昨日、子供たちに恥ずかしい姿を見せたせいか、今日は少し静かである。
自分で言っていたが、クラス3の破魔師である。
もう一人は名前不明である。
いつも栗田と兵藤の後ろに佇んでいる。
と、栗田が続ける。
「それでは、皆さん、毬渡しの練習をします」
毬渡し。要するにパスである。
「皆さん、二人一組でペアを組んでくださいね」
(え……?)
「「「「はーい……!」」」」
続々と子供たちがペアを作り始める。
(あ……まずい……)
「えーと、残ったのは界くんと…………雨さんだね」
(……!)
「二人とも毬蹴りは初めてだと思うけど、大丈夫そうかな?」
「あ、はい……!」
界は慌てて返事をする。
雨はというと、こくりと頷いていた。
その後、界は雨の元へと行く。
「あ、あの……雨さん、よろしくお願いします」
「…………よろしく」
雨は小学生低学年くらいの少女である。
綺麗な肩くらいまでの黒髪で、小学生らしからぬ、どこか物憂げで大人びた雰囲気のある少女だ。
寂護院(じゃくごいん) の制服である巫女服がよく似合っている。
加えて、一般的に見て、極めて容姿の整った少女であった。
「…………界くん」
「あ、はい……」
(名前覚えててくれてたんだ……)
「あなたって鬼神ドウマ様の依代の子なんでしょ?」
「え、あ、まぁ……そうです」
「…………そう……すごいわね」
「え……!? あ、ありがとうございます……」
「…………」
(……その、えーと、何がすごいのでしょう……?)
「それじゃあ、毬蹴りを始めましょう」
「あ、はい……」
界と雨は距離を取る。
そして、なにげなく雨が界に向けて、毬を蹴る。
「っ………………!?」
(えぇ……!?)
その毬は、まるで弾丸のように、界の頭の横を掠めた。
ギリギリ反応して首を曲げていなかったら、今頃はデュラハンのようになっていたかもしれない。

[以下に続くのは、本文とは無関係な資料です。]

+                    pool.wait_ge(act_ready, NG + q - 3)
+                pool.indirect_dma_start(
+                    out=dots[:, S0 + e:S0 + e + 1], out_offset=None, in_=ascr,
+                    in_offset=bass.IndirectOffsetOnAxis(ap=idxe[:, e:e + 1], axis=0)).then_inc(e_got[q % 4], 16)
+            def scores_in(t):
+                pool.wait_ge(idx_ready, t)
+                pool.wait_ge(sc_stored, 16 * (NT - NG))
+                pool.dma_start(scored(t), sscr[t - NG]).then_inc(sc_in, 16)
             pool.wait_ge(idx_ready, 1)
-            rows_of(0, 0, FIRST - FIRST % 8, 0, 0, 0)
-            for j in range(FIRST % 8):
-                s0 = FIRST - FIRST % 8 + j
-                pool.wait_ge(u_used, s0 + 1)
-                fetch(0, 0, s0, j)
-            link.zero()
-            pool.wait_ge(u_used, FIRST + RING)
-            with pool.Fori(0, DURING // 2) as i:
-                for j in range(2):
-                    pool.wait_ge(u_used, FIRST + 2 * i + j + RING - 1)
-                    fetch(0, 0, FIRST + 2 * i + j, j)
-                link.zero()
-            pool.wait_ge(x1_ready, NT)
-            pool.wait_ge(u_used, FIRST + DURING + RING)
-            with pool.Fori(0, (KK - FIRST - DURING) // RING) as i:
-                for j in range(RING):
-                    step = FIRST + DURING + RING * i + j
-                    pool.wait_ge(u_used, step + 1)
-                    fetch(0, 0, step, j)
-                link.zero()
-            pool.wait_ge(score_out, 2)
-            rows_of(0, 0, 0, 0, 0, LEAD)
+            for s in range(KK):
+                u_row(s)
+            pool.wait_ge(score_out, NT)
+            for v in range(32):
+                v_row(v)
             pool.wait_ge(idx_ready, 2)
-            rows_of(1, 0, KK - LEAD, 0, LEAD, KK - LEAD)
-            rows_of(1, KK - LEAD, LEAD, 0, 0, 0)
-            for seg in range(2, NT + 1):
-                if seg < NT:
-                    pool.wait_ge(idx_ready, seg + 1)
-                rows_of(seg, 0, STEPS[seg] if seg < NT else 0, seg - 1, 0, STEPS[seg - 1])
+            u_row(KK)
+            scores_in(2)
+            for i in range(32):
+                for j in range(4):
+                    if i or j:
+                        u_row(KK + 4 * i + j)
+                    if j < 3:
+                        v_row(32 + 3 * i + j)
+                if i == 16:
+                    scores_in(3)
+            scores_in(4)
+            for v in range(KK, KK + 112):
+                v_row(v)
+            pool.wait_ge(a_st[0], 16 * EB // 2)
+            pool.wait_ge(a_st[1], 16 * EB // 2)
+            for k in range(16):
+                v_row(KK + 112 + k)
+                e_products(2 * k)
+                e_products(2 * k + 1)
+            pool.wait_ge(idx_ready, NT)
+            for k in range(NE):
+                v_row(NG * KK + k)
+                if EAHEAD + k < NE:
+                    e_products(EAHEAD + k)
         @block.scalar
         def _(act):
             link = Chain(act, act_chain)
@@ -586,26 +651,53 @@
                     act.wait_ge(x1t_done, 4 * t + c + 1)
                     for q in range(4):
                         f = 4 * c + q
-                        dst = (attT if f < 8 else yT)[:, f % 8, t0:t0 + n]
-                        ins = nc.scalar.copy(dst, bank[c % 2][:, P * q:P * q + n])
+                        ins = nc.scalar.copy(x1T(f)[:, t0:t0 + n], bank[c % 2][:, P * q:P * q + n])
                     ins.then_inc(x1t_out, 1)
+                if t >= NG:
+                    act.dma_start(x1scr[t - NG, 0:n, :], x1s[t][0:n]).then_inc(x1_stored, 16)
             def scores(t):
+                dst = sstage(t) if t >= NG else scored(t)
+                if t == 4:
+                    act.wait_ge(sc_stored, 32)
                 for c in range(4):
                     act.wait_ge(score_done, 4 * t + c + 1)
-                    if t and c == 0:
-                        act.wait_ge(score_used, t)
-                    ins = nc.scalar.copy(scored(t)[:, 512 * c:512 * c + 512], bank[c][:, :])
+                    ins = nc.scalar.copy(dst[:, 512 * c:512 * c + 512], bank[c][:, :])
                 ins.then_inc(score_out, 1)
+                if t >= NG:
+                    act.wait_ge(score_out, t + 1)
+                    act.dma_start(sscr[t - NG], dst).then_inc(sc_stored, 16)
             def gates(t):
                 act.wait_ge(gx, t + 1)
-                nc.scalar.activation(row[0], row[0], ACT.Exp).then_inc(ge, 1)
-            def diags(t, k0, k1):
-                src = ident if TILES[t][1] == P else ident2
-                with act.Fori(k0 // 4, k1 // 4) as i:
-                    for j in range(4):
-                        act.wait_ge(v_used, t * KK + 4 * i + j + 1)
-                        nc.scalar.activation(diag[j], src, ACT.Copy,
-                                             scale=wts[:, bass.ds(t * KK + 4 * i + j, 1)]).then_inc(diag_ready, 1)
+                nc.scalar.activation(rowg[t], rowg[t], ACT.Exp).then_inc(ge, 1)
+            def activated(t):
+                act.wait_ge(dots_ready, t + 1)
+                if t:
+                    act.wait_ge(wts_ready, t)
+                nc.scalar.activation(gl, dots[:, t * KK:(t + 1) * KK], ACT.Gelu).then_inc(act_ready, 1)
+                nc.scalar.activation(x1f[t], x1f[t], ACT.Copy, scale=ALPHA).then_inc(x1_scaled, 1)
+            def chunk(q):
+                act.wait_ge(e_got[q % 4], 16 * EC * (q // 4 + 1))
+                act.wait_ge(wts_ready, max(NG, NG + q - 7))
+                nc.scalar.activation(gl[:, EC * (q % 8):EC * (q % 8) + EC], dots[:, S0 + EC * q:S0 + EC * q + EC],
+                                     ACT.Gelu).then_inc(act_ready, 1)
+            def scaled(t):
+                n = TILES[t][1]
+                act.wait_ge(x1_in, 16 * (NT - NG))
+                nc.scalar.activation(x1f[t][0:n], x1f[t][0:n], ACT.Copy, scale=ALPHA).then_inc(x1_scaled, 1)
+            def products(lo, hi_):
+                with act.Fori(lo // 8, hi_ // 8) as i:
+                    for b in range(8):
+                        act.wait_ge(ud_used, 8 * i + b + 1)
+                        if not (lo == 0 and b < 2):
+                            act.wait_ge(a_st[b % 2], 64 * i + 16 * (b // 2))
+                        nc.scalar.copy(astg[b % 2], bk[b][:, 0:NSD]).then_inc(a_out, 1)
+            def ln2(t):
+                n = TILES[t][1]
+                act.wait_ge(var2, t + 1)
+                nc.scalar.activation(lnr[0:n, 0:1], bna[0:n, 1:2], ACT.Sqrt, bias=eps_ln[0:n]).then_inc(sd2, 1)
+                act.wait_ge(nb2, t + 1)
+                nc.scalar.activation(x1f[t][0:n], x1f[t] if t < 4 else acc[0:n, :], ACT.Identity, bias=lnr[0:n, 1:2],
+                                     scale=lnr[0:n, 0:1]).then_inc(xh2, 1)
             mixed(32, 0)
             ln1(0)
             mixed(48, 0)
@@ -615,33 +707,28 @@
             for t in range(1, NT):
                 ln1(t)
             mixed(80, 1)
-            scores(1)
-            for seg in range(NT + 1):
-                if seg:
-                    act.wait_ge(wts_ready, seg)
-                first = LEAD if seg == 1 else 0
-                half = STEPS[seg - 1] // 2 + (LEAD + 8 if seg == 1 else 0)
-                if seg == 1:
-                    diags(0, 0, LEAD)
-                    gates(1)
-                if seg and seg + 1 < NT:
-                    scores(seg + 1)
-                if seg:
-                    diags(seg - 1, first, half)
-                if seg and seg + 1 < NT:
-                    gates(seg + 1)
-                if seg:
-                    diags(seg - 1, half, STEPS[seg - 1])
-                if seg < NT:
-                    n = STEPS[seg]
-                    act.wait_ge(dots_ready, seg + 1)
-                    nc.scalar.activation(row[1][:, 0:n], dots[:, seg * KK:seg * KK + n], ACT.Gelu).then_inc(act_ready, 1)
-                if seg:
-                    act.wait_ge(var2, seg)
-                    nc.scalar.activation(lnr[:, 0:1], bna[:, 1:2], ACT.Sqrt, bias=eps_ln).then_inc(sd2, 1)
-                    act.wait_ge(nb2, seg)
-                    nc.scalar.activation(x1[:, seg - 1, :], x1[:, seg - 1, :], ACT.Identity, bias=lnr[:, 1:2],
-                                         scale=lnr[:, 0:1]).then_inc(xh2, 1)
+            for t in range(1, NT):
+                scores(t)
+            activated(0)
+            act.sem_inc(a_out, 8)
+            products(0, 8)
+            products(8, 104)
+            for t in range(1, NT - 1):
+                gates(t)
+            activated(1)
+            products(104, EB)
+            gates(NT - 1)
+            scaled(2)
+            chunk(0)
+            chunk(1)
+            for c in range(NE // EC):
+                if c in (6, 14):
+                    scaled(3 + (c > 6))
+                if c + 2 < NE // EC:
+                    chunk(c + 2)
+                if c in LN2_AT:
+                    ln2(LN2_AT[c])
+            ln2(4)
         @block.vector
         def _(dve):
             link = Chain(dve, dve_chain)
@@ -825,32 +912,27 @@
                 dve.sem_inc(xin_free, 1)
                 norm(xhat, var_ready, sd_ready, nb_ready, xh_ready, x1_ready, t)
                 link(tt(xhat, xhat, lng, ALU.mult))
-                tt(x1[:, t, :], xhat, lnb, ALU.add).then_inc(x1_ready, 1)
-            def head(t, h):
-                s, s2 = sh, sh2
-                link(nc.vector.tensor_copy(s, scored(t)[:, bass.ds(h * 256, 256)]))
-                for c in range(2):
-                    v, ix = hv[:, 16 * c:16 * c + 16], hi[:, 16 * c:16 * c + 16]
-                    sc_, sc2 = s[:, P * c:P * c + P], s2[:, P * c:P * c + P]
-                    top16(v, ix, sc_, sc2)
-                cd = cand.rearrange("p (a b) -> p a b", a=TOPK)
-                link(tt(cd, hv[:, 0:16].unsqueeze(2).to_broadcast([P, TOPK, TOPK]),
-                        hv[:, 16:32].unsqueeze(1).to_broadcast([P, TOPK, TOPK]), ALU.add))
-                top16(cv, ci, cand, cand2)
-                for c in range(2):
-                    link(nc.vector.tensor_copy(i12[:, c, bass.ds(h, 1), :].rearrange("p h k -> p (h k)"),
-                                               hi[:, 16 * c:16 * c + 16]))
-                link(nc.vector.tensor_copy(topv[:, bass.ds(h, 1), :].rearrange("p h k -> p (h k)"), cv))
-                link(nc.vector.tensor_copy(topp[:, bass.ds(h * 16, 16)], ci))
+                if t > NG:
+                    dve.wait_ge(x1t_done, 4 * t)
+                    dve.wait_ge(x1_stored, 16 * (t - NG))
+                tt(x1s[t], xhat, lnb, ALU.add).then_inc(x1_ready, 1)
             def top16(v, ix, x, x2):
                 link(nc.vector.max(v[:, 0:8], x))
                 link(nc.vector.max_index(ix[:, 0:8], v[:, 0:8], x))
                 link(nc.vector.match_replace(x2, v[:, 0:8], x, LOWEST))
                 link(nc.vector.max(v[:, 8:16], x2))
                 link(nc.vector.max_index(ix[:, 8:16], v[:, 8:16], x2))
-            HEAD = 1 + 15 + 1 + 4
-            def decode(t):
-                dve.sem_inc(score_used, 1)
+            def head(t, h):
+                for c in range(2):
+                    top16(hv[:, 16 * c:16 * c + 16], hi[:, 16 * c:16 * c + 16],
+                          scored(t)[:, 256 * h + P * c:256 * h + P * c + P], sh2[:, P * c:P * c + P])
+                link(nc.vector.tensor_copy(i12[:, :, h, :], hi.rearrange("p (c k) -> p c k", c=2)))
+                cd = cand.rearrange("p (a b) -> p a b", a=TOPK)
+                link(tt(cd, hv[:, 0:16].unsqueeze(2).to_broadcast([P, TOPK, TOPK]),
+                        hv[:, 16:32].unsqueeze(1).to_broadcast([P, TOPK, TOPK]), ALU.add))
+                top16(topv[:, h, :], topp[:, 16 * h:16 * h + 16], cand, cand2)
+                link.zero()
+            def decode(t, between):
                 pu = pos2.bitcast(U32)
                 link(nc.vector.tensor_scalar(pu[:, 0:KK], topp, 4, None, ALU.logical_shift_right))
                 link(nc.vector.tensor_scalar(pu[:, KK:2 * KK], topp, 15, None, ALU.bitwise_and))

「ごめんなさい……界くん……私、毬蹴りは初めてで……」
「そ、その割にとてもよいミートで……」
(…………いや、初めての威力じゃないだろ……。でも……この人……多分…………めっちゃ強い人じゃん)
界は自分が強くなるために、吸収できるものを持っていそうな人物を発見し、わくわくしてくる。